Paper Doll Lina by Robyn Lucas, Pages: 365, Publication Date: 1 September 2021

Synopsis: One rip is all it takes to expose the devastating truth behind a seemingly perfect life.

Lina Henry is a wife and mother who likens herself to a pretty paper doll. She lives in a beautiful home in the Atlanta suburbs. Her husband, David, is a well-to-do investment banker. She’s raised two wonderful teenagers. To the outside world, the Henry family is perfect. What no one knows is that Lina’s paper doll life is being torn apart in a controlling and abusive marriage. When Lina develops an unexpected friendship with another man, and reconnects with her former best friend, she begins navigating a way out of the emotional minefield that is her home.
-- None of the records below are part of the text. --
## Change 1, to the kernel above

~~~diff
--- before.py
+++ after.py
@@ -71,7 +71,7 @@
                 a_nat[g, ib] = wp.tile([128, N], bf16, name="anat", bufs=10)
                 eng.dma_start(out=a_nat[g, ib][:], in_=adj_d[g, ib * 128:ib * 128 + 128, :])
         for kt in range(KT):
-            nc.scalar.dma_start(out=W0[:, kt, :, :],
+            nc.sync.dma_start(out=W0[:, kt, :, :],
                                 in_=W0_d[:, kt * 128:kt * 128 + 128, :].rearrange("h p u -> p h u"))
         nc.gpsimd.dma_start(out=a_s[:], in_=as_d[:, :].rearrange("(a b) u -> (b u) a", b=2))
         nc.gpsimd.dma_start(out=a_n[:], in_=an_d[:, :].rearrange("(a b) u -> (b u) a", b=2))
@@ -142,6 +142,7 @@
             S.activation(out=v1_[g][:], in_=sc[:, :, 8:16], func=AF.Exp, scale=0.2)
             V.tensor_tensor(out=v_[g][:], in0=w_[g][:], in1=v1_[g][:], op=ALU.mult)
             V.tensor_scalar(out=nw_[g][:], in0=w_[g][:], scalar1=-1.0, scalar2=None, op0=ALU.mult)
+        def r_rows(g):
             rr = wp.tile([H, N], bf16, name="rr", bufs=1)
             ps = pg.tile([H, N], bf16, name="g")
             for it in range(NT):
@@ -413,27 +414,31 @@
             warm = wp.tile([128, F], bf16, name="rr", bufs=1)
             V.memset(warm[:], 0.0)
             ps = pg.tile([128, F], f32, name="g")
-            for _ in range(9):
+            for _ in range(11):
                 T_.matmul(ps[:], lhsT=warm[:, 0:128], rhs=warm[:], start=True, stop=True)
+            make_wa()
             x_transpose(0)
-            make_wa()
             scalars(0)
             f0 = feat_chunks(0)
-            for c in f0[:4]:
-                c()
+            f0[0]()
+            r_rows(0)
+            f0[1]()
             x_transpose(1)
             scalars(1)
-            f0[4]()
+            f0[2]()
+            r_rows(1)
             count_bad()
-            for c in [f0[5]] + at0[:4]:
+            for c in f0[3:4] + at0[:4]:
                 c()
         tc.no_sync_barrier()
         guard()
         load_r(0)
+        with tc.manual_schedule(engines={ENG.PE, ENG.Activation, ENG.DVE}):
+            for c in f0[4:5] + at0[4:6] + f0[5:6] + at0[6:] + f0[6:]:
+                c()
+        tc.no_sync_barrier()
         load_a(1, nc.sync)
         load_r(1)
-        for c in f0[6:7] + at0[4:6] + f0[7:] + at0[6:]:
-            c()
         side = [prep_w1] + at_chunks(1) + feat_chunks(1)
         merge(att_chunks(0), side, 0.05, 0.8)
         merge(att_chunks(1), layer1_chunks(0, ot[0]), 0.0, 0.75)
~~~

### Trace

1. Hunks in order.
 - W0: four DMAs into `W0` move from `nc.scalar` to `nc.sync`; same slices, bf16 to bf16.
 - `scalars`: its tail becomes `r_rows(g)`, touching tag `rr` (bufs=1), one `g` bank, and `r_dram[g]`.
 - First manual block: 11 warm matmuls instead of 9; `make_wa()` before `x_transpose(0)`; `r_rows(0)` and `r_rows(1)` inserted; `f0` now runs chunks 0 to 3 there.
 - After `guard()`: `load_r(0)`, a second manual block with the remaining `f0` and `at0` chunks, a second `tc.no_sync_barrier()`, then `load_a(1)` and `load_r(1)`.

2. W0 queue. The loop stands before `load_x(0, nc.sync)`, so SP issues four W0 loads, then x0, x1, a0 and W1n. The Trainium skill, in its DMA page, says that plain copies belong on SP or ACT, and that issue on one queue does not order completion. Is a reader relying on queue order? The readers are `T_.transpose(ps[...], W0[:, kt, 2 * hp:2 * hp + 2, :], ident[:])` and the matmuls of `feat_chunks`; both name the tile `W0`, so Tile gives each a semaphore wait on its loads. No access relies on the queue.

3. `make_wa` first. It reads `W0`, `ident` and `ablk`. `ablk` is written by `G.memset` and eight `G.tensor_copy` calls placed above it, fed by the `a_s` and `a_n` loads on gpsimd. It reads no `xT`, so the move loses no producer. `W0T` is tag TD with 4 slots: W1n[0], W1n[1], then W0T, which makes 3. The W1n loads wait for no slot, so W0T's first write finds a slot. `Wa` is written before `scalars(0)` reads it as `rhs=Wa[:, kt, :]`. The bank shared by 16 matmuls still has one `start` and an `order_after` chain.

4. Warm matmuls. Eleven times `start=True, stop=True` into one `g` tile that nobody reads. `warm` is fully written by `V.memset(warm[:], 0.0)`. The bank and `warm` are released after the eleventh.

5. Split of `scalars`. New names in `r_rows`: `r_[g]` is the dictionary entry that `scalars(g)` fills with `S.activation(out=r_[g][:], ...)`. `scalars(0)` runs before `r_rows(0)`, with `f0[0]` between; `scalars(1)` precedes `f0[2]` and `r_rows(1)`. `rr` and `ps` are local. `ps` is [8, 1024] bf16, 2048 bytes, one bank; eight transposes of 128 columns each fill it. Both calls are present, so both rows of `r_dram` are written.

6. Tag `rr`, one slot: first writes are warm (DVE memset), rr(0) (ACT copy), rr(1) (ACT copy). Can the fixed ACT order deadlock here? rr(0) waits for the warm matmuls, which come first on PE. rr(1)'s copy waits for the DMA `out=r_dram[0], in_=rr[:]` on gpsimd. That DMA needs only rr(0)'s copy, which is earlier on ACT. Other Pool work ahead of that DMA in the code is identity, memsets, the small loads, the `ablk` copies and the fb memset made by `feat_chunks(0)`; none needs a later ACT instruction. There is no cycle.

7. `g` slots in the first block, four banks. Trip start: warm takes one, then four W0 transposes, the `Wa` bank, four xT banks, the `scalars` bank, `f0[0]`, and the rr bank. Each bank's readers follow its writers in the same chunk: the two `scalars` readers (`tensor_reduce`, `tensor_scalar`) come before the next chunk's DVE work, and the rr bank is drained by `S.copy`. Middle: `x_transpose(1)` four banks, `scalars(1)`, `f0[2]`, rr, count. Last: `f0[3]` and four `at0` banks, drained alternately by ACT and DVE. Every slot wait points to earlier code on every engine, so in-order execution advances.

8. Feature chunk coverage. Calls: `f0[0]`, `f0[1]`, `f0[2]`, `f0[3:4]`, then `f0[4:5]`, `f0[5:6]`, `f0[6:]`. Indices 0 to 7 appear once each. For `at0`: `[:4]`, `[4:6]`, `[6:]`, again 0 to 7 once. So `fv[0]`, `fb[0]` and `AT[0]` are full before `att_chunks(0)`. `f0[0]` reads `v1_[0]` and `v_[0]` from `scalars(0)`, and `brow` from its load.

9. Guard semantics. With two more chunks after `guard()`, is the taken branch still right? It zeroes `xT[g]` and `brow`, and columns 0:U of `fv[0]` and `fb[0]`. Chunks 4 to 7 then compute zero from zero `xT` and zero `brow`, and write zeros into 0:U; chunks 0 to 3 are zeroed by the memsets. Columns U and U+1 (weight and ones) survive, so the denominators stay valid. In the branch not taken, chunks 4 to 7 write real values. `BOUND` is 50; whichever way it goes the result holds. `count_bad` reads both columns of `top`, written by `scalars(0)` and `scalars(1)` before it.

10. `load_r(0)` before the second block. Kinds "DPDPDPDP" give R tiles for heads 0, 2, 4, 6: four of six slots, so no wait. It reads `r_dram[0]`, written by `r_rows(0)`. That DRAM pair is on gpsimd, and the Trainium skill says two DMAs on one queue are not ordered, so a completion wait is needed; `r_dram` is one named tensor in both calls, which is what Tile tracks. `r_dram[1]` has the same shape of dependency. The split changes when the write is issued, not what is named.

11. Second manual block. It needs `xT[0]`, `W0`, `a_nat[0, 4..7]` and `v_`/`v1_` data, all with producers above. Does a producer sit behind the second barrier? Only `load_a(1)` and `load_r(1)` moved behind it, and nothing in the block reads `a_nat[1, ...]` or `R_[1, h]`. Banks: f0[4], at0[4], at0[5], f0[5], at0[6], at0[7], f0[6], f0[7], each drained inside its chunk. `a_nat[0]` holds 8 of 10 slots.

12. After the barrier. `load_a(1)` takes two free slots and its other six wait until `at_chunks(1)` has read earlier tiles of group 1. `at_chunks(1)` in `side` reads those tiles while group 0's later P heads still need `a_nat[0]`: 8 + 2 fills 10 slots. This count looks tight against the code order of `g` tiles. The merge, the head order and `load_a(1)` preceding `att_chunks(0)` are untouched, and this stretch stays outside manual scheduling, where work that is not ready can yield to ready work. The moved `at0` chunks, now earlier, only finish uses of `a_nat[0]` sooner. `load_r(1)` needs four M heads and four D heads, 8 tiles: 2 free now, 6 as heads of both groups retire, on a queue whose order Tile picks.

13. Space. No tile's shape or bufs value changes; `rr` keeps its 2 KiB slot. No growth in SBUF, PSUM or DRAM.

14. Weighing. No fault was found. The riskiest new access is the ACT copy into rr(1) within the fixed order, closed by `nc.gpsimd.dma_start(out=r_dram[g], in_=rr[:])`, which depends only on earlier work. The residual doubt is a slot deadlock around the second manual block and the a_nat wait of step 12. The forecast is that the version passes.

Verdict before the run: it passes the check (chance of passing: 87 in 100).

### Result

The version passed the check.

But as David senses his loss of control, he becomes more dangerous, and Lina must do everything in her power to protect herself and her children. In order to take back the happiness she deserves, Lina must first rediscover the strength and the fearlessness of her three-dimensional self.

Sci-Fi Thriller

Constance by Matthew Fitzsimmons, Pages: 352, Publication Date: 1 September 2021

Synopsis: A breakthrough in human cloning becomes one woman’s waking nightmare in a mind-bending thriller by the Wall Street Journal bestselling author of the Gibson Vaughn series.

In the near future, advances in medicine and quantum computing make human cloning a reality. For the wealthy, cheating death is the ultimate luxury. To anticloning militants, it’s an abomination against nature. For young Constance “Con” D’Arcy, who was gifted her own clone by her late aunt, it’s terrifying.

After a routine monthly upload of her consciousness—stored for that inevitable transition—something goes wrong. When Con wakes up in the clinic, it’s eighteen months later. Her recent memories are missing. Her original, she’s told, is dead. If that’s true, what does that make her?

The secrets of Con’s disorienting new life are buried deep. So are those of how and why she died. To uncover the truth, Con is retracing the last days she can recall, crossing paths with a detective who’s just as curious. On the run, she needs someone she can trust. Because only one thing has become clear: Con is being marked for murder—all over again.

Memoir

Plenty by Hannah Howard, Pages: 255, Publication Date: 1 September 2021

Synopsis: A moving reflection on motherhood, friendship, and women making their mark on the world of food from the author of Feast.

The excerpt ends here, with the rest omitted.